* Data extracted from a collection *
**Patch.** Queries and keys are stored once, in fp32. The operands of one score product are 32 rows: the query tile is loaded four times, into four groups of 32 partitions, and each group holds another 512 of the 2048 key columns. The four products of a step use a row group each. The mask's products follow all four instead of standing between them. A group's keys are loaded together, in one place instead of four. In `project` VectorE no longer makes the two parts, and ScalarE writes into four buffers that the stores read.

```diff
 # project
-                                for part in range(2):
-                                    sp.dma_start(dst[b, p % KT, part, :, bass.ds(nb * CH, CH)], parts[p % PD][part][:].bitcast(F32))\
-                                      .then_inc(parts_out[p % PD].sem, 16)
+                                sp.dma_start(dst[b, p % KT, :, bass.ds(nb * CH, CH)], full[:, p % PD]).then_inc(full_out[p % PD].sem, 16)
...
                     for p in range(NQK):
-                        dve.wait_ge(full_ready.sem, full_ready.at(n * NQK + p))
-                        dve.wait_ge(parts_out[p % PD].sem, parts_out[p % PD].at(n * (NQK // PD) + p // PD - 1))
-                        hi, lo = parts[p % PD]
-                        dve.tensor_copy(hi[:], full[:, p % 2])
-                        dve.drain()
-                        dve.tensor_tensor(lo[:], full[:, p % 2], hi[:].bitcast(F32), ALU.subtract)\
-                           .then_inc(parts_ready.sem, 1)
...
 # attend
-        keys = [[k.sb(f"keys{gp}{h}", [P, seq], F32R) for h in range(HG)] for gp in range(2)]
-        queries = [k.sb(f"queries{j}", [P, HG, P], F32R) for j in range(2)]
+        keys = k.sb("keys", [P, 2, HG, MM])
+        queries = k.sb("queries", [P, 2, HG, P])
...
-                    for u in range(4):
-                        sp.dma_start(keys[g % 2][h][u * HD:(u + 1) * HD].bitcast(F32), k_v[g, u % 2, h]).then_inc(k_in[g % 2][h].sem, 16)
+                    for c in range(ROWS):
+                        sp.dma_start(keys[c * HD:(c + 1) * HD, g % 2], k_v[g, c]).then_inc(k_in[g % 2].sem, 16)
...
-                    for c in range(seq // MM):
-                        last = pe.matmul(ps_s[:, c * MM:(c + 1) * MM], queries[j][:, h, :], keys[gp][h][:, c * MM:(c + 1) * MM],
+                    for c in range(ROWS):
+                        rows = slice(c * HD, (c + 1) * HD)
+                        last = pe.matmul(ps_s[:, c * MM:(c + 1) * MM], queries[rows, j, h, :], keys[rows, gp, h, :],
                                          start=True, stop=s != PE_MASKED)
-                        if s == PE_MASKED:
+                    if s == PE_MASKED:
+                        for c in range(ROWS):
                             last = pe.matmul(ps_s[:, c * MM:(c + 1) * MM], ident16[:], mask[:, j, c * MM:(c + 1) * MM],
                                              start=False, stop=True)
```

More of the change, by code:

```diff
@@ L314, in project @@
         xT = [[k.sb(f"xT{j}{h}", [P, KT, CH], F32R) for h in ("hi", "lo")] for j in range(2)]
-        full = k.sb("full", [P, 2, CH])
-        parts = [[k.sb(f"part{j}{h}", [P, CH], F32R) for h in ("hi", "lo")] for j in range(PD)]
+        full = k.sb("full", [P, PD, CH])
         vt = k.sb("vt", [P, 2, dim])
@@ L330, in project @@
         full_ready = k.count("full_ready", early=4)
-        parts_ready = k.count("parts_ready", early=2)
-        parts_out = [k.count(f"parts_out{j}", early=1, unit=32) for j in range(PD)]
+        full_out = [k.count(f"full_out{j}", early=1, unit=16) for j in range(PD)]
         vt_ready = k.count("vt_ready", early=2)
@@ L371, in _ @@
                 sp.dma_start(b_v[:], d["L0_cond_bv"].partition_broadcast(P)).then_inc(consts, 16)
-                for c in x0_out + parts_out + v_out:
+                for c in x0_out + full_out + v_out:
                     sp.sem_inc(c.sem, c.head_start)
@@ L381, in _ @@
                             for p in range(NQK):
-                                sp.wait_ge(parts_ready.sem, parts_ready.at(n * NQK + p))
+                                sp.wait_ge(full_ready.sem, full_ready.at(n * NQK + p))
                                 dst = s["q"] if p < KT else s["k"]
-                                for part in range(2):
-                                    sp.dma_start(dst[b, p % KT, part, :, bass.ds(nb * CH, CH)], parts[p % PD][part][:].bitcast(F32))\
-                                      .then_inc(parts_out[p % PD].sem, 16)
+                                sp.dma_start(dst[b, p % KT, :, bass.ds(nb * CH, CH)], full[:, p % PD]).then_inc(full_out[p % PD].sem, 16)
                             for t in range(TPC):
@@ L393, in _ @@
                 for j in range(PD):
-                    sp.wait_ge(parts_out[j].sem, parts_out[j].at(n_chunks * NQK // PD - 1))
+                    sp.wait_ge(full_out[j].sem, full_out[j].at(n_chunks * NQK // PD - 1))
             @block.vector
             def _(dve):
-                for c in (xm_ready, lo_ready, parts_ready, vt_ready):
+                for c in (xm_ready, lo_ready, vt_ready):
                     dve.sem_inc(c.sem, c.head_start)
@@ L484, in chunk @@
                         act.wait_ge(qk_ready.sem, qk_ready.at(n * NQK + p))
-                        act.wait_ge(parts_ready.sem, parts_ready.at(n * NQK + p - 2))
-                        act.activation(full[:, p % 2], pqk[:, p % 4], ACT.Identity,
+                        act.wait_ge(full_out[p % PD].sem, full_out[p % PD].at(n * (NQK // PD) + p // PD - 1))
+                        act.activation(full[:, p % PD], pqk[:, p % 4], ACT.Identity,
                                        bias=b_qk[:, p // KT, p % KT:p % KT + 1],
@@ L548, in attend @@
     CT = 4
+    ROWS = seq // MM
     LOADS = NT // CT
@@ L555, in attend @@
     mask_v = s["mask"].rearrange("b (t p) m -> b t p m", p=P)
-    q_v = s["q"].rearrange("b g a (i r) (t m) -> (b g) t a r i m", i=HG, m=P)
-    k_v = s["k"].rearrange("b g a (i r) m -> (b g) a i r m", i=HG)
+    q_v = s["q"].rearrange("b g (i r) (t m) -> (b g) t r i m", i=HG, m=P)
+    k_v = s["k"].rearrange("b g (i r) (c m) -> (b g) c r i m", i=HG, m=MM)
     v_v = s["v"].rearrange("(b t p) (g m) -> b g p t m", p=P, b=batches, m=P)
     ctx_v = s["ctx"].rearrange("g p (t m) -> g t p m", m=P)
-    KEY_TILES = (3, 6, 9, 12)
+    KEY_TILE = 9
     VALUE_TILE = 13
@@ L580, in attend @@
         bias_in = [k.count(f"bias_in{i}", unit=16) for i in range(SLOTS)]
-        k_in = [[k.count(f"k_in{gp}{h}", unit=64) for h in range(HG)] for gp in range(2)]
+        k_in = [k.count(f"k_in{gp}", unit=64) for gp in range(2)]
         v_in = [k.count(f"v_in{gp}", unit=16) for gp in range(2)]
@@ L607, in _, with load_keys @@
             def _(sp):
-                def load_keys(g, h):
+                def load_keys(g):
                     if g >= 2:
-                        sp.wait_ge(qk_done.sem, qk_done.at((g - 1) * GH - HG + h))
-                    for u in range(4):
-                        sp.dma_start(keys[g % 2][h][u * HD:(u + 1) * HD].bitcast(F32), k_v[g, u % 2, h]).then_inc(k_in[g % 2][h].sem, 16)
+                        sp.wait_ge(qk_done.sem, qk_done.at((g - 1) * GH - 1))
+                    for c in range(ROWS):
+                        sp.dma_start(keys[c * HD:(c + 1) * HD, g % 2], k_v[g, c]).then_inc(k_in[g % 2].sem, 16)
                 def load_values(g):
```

* REQUIREMENT *
All the records, as written, must be given again.

* WRITTEN SOLUTION *
**Patch.** Queries and keys are stored once, in fp32. The operands of one score product are 32 rows: the query tile is loaded four times, into four groups of 32 partitions, and each group holds another 512 of the 2048 key columns. The four products of a step use a row group each. The mask's products follow all four instead of standing between them. A group's keys are loaded together, in one place instead of four. In `project` VectorE no longer makes the two parts, and ScalarE writes into four buffers that the stores read.

```diff
 # project
-                                for part in range(2):
-                                    sp.dma_start(dst[b, p % KT, part, :, bass.ds(nb * CH, CH)], parts[p % PD][part][:].bitcast(F32))\
-                                      .then_inc(parts_out[p % PD].sem, 16)
+                                sp.dma_start(dst[b, p % KT, :, bass.ds(nb * CH, CH)], full[:, p % PD]).then_inc(full_out[p % PD].sem, 16)
...
                     for p in range(NQK):
-                        dve.wait_ge(full_ready.sem, full_ready.at(n * NQK + p))
-                        dve.wait_ge(parts_out[p % PD].sem, parts_out[p % PD].at(n * (NQK // PD) + p // PD - 1))
-                        hi, lo = parts[p % PD]
-                        dve.tensor_copy(hi[:], full[:, p % 2])
-                        dve.drain()
-                        dve.tensor_tensor(lo[:], full[:, p % 2], hi[:].bitcast(F32), ALU.subtract)\
-                           .then_inc(parts_ready.sem, 1)
...
 # attend
-        keys = [[k.sb(f"keys{gp}{h}", [P, seq], F32R) for h in range(HG)] for gp in range(2)]
-        queries = [k.sb(f"queries{j}", [P, HG, P], F32R) for j in range(2)]
+        keys = k.sb("keys", [P, 2, HG, MM])
+        queries = k.sb("queries", [P, 2, HG, P])
...
-                    for u in range(4):
-                        sp.dma_start(keys[g % 2][h][u * HD:(u + 1) * HD].bitcast(F32), k_v[g, u % 2, h]).then_inc(k_in[g % 2][h].sem, 16)
+                    for c in range(ROWS):
+                        sp.dma_start(keys[c * HD:(c + 1) * HD, g % 2], k_v[g, c]).then_inc(k_in[g % 2].sem, 16)
...
-                    for c in range(seq // MM):
-                        last = pe.matmul(ps_s[:, c * MM:(c + 1) * MM], queries[j][:, h, :], keys[gp][h][:, c * MM:(c + 1) * MM],
+                    for c in range(ROWS):
+                        rows = slice(c * HD, (c + 1) * HD)
+                        last = pe.matmul(ps_s[:, c * MM:(c + 1) * MM], queries[rows, j, h, :], keys[rows, gp, h, :],
                                          start=True, stop=s != PE_MASKED)
-                        if s == PE_MASKED:
+                    if s == PE_MASKED:
+                        for c in range(ROWS):
                             last = pe.matmul(ps_s[:, c * MM:(c + 1) * MM], ident16[:], mask[:, j, c * MM:(c + 1) * MM],
                                              start=False, stop=True)
```

More of the change, by code:

```diff
@@ L314, in project @@
         xT = [[k.sb(f"xT{j}{h}", [P, KT, CH], F32R) for h in ("hi", "lo")] for j in range(2)]
-        full = k.sb("full", [P, 2, CH])
-        parts = [[k.sb(f"part{j}{h}", [P, CH], F32R) for h in ("hi", "lo")] for j in range(PD)]
+        full = k.sb("full", [P, PD, CH])
         vt = k.sb("vt", [P, 2, dim])
@@ L330, in project @@
         full_ready = k.count("full_ready", early=4)
-        parts_ready = k.count("parts_ready", early=2)
-        parts_out = [k.count(f"parts_out{j}", early=1, unit=32) for j in range(PD)]
+        full_out = [k.count(f"full_out{j}", early=1, unit=16) for j in range(PD)]
         vt_ready = k.count("vt_ready", early=2)
@@ L371, in _ @@
                 sp.dma_start(b_v[:], d["L0_cond_bv"].partition_broadcast(P)).then_inc(consts, 16)
-                for c in x0_out + parts_out + v_out:
+                for c in x0_out + full_out + v_out:
                     sp.sem_inc(c.sem, c.head_start)
@@ L381, in _ @@
                             for p in range(NQK):
-                                sp.wait_ge(parts_ready.sem, parts_ready.at(n * NQK + p))
+                                sp.wait_ge(full_ready.sem, full_ready.at(n * NQK + p))
                                 dst = s["q"] if p < KT else s["k"]
-                                for part in range(2):
-                                    sp.dma_start(dst[b, p % KT, part, :, bass.ds(nb * CH, CH)], parts[p % PD][part][:].bitcast(F32))\
-                                      .then_inc(parts_out[p % PD].sem, 16)
+                                sp.dma_start(dst[b, p % KT, :, bass.ds(nb * CH, CH)], full[:, p % PD]).then_inc(full_out[p % PD].sem, 16)
                             for t in range(TPC):
@@ L393, in _ @@
                 for j in range(PD):
-                    sp.wait_ge(parts_out[j].sem, parts_out[j].at(n_chunks * NQK // PD - 1))
+                    sp.wait_ge(full_out[j].sem, full_out[j].at(n_chunks * NQK // PD - 1))
             @block.vector
             def _(dve):
-                for c in (xm_ready, lo_ready, parts_ready, vt_ready):
+                for c in (xm_ready, lo_ready, vt_ready):
                     dve.sem_inc(c.sem, c.head_start)
@@ L484, in chunk @@
                         act.wait_ge(qk_ready.sem, qk_ready.at(n * NQK + p))
-                        act.wait_ge(parts_ready.sem, parts_ready.at(n * NQK + p - 2))
-                        act.activation(full[:, p % 2], pqk[:, p % 4], ACT.Identity,
+                        act.wait_ge(full_out[p % PD].sem, full_out[p % PD].at(n * (NQK // PD) + p // PD - 1))
+                        act.activation(full[:, p % PD], pqk[:, p % 4], ACT.Identity,
                                        bias=b_qk[:, p // KT, p % KT:p % KT + 1],
@@ L548, in attend @@
     CT = 4
+    ROWS = seq // MM
     LOADS = NT // CT
@@ L555, in attend @@
     mask_v = s["mask"].rearrange("b (t p) m -> b t p m", p=P)
-    q_v = s["q"].rearrange("b g a (i r) (t m) -> (b g) t a r i m", i=HG, m=P)
-    k_v = s["k"].rearrange("b g a (i r) m -> (b g) a i r m", i=HG)
+    q_v = s["q"].rearrange("b g (i r) (t m) -> (b g) t r i m", i=HG, m=P)
+    k_v = s["k"].rearrange("b g (i r) (c m) -> (b g) c r i m", i=HG, m=MM)
     v_v = s["v"].rearrange("(b t p) (g m) -> b g p t m", p=P, b=batches, m=P)
     ctx_v = s["ctx"].rearrange("g p (t m) -> g t p m", m=P)
-    KEY_TILES = (3, 6, 9, 12)
+    KEY_TILE = 9
     VALUE_TILE = 13
@@ L580, in attend @@
         bias_in = [k.count(f"bias_in{i}", unit=16) for i in range(SLOTS)]
-        k_in = [[k.count(f"k_in{gp}{h}", unit=64) for h in range(HG)] for gp in range(2)]
+        k_in = [k.count(f"k_in{gp}", unit=64) for gp in range(2)]
         v_in = [k.count(f"v_in{gp}", unit=16) for gp in range(2)]
@@ L607, in _, with load_keys @@
             def _(sp):
-                def load_keys(g, h):
+                def load_keys(g):
                     if g >= 2:
-                        sp.wait_ge(qk_done.sem, qk_done.at((g - 1) * GH - HG + h))
-                    for u in range(4):
-                        sp.dma_start(keys[g % 2][h][u * HD:(u + 1) * HD].bitcast(F32), k_v[g, u % 2, h]).then_inc(k_in[g % 2][h].sem, 16)
+                        sp.wait_ge(qk_done.sem, qk_done.at((g - 1) * GH - 1))
+                    for c in range(ROWS):
+                        sp.dma_start(keys[c * HD:(c + 1) * HD, g % 2], k_v[g, c]).then_inc(k_in[g % 2].sem, 16)
                 def load_values(g):
```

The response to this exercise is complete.